1.2. Latency vs. Throughput
🪄 Step 1: Intuition & Motivation
Core Idea (in 1 short paragraph): In machine learning systems, speed and capacity are like two sides of a seesaw. You can either respond quickly to one user (low latency) or handle many users at once (high throughput) — but doing both perfectly is almost impossible. Understanding how to balance these two is the heart of designing efficient ML systems.
Simple Analogy: Picture a coffee shop.
- Latency is how long one customer waits for their latte.
- Throughput is how many cups the café can serve in an hour. Hire more baristas (parallelism), and you can serve more people (throughput). But if one espresso machine slows down, everyone waits (latency). That’s the trade-off ML engineers face too.
🌱 Step 2: Core Concept
Latency and throughput define how fast and how much your system can process. Let’s unpack them one layer at a time.

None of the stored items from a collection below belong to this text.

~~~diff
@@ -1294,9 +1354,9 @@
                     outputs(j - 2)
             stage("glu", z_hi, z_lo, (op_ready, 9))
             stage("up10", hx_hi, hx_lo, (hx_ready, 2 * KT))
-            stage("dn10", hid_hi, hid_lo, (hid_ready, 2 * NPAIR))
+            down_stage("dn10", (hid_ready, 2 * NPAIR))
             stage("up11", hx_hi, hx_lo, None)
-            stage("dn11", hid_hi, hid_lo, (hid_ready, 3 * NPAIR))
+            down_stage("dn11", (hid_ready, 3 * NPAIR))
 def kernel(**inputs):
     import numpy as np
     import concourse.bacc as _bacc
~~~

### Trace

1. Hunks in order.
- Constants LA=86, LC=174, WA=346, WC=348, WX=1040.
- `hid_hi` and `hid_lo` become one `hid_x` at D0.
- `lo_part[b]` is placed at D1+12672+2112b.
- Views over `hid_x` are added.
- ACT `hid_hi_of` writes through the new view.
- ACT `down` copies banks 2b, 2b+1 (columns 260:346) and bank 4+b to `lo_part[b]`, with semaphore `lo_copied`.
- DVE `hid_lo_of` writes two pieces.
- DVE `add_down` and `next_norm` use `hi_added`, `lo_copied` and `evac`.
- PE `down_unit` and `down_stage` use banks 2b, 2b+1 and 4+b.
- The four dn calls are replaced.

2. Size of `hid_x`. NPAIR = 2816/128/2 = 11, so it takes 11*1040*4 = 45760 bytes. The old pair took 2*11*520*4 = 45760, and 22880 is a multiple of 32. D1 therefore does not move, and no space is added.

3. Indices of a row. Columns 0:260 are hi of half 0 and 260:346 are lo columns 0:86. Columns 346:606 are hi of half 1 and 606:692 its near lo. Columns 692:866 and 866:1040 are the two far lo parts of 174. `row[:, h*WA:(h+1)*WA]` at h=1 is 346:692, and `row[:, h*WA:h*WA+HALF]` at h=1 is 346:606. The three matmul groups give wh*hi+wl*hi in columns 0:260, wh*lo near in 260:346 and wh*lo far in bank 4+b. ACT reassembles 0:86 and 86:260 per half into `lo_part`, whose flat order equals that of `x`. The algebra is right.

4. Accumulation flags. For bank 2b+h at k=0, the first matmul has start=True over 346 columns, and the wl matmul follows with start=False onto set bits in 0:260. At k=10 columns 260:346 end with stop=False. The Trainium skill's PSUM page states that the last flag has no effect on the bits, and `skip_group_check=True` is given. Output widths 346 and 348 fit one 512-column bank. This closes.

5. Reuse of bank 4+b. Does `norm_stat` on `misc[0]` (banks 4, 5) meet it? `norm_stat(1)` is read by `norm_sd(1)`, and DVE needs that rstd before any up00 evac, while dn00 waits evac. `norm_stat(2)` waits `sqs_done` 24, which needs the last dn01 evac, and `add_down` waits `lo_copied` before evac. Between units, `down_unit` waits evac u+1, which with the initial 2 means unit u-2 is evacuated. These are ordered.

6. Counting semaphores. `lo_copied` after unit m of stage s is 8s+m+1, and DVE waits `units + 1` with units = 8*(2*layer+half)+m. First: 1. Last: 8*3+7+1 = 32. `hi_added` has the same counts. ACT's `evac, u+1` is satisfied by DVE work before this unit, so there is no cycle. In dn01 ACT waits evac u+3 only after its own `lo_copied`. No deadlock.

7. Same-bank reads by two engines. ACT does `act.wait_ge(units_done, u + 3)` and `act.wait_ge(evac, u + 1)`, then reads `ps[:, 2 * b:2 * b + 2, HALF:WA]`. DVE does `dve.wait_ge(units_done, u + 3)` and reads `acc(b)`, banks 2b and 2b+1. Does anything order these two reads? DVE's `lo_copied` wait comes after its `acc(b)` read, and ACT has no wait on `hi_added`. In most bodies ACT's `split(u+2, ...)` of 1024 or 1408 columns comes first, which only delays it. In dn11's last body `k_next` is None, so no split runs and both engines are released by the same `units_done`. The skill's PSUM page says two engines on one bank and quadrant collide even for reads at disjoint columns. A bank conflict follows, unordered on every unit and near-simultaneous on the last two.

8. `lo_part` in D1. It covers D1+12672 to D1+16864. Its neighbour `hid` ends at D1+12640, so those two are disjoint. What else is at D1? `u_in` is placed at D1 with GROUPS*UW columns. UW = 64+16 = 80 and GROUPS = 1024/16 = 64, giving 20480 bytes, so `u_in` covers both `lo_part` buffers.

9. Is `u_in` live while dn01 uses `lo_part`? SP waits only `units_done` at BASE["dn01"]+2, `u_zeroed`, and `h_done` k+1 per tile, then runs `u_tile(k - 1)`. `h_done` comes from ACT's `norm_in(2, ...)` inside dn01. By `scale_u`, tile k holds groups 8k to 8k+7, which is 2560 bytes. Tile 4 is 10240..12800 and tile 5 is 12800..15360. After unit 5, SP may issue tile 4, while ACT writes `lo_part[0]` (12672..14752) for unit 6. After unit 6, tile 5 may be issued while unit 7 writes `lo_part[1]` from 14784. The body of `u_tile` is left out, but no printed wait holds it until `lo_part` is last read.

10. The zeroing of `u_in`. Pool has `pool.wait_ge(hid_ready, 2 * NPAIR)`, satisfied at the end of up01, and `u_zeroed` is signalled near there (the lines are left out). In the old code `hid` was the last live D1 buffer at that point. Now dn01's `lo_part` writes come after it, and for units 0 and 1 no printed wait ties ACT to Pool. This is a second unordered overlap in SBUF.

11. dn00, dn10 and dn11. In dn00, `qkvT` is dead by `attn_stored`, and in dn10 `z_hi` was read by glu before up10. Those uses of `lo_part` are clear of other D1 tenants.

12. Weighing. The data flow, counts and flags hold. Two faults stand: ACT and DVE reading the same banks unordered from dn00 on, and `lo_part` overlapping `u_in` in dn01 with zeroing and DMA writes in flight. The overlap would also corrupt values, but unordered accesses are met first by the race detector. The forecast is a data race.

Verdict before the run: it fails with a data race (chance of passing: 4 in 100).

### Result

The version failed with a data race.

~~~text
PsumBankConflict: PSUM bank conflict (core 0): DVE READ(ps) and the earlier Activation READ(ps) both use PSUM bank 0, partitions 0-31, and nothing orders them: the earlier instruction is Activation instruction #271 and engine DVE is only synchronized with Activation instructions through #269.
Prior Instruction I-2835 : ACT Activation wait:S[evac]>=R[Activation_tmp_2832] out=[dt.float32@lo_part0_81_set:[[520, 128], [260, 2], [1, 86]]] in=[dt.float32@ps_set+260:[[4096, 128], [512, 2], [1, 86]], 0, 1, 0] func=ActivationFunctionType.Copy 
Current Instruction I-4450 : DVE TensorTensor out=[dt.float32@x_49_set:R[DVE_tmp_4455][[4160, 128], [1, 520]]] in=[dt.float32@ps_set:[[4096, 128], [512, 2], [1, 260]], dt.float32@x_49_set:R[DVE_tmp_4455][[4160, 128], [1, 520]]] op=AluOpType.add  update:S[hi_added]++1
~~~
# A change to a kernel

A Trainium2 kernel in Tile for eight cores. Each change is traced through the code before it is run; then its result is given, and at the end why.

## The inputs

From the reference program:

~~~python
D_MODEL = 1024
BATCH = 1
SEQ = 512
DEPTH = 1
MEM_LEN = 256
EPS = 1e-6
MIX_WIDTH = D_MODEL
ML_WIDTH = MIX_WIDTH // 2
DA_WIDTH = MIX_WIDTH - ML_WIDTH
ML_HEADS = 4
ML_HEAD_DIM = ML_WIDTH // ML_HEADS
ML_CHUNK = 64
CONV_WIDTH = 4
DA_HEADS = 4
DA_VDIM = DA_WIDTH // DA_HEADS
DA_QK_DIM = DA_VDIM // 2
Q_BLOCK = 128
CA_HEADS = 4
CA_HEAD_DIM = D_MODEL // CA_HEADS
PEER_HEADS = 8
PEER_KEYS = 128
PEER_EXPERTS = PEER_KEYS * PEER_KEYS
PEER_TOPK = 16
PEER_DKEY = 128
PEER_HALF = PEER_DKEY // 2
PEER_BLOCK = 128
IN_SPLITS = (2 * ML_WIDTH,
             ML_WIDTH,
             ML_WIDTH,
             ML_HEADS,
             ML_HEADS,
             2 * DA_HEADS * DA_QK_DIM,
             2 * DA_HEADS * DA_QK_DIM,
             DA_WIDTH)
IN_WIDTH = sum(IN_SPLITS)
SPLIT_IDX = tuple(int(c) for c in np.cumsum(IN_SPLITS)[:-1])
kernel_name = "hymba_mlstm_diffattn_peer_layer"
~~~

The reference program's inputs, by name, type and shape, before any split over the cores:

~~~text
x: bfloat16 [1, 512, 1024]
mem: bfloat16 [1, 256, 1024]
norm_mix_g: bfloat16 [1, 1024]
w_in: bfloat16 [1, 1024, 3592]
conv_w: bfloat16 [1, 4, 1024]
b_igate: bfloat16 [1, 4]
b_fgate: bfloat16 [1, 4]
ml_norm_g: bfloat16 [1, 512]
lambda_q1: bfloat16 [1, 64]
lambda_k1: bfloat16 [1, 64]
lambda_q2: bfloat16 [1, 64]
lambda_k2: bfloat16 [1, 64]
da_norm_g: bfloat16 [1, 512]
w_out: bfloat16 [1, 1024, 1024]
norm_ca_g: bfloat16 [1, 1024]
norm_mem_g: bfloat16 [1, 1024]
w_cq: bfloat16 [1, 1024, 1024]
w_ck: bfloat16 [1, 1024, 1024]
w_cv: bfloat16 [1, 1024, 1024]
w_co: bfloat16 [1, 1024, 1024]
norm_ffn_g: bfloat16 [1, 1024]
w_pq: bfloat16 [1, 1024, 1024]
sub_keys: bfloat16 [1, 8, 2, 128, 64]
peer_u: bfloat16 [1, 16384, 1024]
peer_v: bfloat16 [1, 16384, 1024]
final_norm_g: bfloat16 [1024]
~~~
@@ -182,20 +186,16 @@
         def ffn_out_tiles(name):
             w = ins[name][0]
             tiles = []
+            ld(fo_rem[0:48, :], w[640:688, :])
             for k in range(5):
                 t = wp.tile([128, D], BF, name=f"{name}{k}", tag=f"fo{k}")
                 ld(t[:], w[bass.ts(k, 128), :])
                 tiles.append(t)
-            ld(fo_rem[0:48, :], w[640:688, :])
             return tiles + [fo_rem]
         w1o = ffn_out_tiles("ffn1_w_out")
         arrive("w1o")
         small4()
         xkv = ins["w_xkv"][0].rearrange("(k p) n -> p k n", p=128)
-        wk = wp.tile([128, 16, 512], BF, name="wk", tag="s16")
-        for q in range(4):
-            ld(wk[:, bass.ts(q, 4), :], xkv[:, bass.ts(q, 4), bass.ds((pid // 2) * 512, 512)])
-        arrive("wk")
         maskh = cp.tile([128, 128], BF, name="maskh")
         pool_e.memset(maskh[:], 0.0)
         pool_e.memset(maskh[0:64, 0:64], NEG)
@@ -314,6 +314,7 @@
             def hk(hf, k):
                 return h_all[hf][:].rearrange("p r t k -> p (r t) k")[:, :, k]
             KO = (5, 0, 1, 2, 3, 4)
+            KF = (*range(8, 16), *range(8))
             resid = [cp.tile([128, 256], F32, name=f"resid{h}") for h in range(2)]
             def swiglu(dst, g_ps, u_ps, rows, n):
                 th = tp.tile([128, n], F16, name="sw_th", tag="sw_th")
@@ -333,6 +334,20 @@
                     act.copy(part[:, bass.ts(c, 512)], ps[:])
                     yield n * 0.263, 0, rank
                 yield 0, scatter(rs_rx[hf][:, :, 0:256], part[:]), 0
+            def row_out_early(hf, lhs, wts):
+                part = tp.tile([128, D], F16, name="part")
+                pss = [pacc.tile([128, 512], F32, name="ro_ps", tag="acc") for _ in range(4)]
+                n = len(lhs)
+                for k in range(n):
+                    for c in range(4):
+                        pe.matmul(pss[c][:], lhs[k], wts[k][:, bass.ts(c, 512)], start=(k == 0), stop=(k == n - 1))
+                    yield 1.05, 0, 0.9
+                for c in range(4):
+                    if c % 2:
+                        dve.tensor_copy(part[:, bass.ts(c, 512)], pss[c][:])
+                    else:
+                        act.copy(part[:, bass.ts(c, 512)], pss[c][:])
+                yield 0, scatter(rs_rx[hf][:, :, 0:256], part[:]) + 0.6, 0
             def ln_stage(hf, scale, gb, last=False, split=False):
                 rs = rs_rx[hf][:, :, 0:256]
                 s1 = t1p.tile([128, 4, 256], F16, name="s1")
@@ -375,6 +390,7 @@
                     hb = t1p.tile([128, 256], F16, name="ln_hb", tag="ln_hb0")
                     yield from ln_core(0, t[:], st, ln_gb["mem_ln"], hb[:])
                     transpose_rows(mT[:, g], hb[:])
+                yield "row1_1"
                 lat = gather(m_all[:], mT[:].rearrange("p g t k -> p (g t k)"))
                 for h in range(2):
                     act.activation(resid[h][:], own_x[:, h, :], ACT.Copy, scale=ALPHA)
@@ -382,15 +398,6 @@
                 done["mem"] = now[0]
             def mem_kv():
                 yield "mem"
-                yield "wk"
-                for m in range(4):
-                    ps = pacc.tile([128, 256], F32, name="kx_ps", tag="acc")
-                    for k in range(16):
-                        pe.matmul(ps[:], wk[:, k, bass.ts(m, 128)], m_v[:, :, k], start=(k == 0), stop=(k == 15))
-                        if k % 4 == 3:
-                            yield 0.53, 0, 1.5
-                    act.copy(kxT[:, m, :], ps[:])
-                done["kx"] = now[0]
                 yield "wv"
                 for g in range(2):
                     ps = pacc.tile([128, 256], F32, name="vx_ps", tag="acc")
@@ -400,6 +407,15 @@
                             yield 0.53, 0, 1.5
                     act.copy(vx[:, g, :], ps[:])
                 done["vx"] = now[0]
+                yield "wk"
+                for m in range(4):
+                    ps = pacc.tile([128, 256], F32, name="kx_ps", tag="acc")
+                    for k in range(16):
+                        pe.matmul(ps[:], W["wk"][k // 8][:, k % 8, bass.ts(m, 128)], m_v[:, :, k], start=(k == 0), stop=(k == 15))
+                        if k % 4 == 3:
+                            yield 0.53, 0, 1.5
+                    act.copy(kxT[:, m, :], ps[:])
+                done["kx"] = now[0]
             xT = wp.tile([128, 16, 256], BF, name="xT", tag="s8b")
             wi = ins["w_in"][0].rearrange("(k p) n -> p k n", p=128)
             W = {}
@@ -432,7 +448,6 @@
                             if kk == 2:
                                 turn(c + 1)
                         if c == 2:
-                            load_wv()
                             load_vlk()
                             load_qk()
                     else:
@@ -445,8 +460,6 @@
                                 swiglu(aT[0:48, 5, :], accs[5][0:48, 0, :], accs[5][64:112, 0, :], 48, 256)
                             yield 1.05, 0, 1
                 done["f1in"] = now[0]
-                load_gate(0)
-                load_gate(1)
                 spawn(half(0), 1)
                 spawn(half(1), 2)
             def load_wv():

What’s Happening Under the Hood?
When an ML model serves predictions (say, a recommendation API), two key forces interact:
Latency measures response time — how long it takes from the moment a request arrives until a prediction is returned. Example: A user clicks “Show Recommendations,” and the model responds in 150 milliseconds.
Throughput measures volume over time — how many predictions the system can make per second or minute. Example: Your system handles 10,000 predictions per second (10K QPS).
However, improving one often hurts the other:
- Serving requests one by one gives low latency but wastes hardware efficiency.
- Processing requests in batches increases throughput but adds waiting time for batch formation — increasing latency.
Why It Works This Way
Both metrics compete for system resources like CPU/GPU time, memory, and network bandwidth. If we imagine your system as a busy restaurant kitchen:
- The chef (GPU) can make one dish very fast (low latency) if there’s only one order.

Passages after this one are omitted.